## DATA FOR THE TASK
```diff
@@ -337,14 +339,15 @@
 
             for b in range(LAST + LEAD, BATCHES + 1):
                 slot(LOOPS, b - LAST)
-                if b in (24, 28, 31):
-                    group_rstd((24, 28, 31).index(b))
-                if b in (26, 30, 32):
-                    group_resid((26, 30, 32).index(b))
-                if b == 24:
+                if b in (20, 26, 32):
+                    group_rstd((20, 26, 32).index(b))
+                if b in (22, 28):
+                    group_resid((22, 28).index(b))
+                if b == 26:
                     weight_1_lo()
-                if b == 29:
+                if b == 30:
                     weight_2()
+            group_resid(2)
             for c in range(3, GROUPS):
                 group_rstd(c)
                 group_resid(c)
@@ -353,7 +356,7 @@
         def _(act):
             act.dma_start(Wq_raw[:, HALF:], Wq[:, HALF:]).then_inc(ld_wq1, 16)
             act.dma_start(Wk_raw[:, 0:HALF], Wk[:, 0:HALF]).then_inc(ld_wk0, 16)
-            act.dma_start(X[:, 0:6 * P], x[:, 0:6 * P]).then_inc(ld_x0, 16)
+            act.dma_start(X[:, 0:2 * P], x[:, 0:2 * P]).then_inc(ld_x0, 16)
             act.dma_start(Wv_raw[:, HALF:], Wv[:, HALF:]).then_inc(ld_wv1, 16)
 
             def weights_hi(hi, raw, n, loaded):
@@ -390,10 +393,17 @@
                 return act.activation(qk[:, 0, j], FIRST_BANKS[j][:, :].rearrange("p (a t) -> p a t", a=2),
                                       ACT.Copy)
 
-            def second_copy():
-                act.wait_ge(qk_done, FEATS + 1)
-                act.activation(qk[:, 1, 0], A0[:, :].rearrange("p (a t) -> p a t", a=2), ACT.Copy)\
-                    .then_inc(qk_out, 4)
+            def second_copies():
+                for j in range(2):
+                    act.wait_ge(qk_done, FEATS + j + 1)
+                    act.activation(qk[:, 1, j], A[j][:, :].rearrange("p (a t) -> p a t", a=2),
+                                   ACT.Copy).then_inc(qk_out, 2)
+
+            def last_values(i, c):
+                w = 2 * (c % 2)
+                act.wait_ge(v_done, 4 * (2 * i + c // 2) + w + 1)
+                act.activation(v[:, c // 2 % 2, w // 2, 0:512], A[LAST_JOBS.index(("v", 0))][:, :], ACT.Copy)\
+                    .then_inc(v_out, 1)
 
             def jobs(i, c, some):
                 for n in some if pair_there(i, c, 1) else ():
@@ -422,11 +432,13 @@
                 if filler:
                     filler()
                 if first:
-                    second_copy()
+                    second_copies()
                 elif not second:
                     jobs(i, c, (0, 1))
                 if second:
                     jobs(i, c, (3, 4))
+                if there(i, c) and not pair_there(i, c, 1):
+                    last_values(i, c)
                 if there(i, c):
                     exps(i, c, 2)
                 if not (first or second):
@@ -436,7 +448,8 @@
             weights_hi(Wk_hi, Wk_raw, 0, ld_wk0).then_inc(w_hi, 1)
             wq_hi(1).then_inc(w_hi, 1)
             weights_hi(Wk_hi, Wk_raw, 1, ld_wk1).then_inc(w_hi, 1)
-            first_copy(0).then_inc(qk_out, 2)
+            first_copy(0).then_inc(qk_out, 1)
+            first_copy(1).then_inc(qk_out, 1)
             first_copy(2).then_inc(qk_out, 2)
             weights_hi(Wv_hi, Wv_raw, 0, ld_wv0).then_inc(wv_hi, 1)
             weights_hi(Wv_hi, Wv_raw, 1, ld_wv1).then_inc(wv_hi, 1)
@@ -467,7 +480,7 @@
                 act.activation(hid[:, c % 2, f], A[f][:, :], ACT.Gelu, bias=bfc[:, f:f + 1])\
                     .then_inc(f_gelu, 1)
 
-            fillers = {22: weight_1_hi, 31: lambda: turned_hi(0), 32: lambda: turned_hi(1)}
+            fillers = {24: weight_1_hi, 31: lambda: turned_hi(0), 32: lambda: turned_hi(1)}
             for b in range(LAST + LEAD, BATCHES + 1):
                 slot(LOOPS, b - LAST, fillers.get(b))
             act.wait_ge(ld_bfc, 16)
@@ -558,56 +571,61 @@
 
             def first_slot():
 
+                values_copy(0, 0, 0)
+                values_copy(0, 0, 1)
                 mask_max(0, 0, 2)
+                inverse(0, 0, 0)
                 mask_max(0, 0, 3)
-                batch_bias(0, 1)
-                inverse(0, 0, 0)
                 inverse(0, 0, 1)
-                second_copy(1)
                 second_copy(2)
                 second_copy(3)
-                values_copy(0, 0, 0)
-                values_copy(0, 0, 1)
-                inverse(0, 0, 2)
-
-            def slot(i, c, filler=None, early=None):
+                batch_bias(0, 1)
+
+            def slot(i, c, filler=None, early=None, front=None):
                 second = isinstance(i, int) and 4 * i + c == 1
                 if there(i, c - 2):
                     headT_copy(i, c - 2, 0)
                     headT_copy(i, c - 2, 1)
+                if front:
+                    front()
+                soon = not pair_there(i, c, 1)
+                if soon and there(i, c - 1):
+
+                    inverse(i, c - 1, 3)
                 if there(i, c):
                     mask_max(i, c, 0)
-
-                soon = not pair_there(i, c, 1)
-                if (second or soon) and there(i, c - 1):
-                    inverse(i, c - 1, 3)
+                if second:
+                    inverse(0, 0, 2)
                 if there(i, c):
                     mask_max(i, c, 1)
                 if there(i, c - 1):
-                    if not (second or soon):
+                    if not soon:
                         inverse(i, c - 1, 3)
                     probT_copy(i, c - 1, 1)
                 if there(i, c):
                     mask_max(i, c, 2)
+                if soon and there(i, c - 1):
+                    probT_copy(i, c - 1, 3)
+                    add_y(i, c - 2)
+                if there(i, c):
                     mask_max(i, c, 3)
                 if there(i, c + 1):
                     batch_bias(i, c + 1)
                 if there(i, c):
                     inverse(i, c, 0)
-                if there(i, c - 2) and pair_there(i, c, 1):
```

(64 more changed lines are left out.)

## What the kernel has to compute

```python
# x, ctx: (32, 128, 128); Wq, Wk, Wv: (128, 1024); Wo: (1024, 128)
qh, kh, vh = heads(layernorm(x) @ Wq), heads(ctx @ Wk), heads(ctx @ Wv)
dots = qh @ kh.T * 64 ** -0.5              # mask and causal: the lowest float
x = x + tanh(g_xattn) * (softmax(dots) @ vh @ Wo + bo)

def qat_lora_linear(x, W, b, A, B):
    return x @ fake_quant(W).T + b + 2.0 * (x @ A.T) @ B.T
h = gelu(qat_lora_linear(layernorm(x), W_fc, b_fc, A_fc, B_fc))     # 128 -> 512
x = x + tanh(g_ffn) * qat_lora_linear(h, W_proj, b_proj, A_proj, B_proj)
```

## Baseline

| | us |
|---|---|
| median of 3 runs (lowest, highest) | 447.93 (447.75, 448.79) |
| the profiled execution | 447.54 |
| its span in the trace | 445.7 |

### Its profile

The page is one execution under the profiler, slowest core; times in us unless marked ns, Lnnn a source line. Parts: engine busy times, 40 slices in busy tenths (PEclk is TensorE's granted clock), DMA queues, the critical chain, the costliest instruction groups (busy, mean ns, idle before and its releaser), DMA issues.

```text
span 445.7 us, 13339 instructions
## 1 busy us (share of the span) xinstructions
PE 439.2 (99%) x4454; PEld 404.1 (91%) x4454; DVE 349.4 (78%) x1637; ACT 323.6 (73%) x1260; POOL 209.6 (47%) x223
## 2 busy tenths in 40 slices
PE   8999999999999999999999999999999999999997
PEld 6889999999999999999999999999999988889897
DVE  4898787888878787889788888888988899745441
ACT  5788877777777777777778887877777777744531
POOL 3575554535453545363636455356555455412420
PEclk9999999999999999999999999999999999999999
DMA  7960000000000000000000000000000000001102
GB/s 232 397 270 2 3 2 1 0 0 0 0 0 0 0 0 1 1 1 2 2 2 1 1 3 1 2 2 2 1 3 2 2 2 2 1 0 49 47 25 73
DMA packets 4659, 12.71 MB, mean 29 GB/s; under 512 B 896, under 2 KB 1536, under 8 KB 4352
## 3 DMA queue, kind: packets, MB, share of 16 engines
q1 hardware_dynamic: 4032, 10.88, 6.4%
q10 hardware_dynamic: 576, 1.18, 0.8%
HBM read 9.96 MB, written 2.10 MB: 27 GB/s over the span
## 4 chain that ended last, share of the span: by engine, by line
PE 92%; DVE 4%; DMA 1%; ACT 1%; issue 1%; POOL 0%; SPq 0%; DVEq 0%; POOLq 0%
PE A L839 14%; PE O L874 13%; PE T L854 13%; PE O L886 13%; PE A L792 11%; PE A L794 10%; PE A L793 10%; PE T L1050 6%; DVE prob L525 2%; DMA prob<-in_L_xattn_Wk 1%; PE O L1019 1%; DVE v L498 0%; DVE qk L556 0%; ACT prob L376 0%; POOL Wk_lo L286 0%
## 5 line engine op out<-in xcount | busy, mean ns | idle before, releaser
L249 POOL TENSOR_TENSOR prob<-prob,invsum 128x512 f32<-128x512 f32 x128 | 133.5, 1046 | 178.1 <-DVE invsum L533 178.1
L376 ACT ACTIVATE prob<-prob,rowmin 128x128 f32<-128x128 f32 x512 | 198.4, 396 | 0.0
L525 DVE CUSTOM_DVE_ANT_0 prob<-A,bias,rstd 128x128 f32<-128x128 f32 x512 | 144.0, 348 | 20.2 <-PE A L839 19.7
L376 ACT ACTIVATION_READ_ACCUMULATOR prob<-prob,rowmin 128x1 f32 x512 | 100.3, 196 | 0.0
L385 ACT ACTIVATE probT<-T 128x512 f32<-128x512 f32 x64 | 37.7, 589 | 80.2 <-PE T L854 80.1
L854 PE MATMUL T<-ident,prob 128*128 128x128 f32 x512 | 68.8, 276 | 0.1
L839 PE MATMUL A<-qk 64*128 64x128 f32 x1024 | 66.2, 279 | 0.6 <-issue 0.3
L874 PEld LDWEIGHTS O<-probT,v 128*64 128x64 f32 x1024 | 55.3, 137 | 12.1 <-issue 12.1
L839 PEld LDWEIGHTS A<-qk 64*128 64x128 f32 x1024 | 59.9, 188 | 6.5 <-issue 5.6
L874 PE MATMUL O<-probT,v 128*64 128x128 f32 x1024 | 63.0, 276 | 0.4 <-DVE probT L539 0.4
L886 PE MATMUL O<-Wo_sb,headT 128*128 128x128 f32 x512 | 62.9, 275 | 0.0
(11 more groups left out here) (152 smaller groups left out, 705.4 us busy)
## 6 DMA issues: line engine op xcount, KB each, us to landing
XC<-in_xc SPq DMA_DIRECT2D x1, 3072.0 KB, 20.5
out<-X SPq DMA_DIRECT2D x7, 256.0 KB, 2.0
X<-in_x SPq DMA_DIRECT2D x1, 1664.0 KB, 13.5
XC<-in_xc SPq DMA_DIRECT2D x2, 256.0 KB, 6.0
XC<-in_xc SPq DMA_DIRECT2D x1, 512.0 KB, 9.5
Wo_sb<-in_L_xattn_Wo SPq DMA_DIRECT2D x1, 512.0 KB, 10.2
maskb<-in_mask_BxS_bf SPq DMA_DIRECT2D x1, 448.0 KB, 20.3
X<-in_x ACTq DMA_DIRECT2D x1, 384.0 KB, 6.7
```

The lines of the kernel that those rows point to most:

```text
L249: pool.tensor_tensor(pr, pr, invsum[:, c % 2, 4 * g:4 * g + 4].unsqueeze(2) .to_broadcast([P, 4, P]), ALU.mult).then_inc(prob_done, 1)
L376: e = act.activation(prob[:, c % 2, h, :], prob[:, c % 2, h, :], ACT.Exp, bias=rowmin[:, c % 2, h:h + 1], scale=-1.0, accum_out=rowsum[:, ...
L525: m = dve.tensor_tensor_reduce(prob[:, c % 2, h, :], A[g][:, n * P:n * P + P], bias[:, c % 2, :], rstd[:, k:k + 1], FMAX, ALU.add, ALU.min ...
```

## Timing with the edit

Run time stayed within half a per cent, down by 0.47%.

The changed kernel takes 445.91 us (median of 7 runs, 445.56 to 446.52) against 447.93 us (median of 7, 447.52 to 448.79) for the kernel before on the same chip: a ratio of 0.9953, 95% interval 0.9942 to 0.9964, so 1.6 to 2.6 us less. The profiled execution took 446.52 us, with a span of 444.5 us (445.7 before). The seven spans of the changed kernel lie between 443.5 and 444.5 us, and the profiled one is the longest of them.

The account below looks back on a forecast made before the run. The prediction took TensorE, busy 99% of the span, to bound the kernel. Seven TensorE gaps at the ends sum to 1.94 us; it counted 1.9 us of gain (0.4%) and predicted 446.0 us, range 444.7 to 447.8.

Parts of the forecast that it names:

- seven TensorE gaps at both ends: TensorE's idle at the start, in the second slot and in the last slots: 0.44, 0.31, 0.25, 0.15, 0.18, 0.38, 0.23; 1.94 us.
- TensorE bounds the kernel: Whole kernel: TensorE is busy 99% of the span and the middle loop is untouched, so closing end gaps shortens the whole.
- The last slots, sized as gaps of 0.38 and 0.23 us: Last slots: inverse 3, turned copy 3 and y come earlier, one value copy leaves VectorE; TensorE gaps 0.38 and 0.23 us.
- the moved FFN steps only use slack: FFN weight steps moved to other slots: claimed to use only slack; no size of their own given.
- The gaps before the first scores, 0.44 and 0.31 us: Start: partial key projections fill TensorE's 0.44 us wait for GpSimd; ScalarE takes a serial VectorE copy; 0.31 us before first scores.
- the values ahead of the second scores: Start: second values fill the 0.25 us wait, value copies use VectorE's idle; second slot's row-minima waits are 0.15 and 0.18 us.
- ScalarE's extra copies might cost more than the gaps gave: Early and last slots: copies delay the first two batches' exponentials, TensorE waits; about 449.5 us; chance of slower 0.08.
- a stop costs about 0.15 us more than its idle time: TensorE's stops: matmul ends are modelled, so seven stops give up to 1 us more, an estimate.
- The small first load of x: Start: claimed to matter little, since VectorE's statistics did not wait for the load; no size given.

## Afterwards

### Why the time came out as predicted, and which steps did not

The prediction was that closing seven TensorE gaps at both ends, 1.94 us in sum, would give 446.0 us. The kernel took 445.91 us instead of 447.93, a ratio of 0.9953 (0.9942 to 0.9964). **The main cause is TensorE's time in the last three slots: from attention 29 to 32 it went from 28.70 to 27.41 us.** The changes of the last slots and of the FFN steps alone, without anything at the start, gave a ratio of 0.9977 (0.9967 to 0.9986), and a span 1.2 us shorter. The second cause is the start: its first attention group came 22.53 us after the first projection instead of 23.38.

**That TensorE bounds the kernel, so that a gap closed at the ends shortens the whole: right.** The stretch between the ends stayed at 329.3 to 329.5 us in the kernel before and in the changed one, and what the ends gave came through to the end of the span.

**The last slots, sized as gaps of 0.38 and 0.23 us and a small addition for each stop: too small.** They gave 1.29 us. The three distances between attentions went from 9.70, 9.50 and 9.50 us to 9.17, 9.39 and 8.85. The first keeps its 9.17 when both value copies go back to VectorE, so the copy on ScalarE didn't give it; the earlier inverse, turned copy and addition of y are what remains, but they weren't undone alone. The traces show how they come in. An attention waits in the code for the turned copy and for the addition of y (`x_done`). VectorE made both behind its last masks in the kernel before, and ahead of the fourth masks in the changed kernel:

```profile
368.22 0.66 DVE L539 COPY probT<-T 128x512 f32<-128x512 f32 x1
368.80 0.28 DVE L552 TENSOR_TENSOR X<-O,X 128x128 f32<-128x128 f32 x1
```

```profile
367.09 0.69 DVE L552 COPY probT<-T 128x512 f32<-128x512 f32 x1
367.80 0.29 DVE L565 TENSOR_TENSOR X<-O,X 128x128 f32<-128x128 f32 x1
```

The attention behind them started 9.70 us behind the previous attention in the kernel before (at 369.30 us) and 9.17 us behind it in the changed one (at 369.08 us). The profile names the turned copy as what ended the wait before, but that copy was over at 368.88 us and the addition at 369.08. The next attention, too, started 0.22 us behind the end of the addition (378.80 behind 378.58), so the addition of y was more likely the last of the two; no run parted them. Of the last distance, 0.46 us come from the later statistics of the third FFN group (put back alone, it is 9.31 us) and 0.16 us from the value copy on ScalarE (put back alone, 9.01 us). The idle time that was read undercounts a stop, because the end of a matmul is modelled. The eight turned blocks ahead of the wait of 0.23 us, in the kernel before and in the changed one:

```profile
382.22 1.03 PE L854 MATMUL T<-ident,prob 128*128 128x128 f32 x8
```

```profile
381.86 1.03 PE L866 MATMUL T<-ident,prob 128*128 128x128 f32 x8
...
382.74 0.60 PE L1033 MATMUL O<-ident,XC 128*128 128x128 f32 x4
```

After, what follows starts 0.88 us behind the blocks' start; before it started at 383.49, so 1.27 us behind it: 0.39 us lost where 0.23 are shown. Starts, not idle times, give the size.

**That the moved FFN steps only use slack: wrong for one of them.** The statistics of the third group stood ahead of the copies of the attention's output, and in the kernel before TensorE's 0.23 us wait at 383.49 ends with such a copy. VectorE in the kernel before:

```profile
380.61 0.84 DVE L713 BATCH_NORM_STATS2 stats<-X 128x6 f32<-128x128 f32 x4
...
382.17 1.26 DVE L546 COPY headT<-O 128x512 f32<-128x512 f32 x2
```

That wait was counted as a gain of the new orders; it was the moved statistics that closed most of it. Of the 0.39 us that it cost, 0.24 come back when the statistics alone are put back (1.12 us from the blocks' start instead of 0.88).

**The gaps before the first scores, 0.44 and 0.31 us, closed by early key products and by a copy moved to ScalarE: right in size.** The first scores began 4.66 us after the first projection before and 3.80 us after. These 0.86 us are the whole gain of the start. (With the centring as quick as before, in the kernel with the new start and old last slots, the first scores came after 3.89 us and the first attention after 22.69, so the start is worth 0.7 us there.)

## TASK ITEM
Would you show each line of the listing above that has the string "dots"?

## RESPONSE TO THE TASK
dots = qh @ kh.T * 64 ** -0.5              # mask and causal: the lowest float
x = x + tanh(g_xattn) * (softmax(dots) @ vh @ Wo + bo)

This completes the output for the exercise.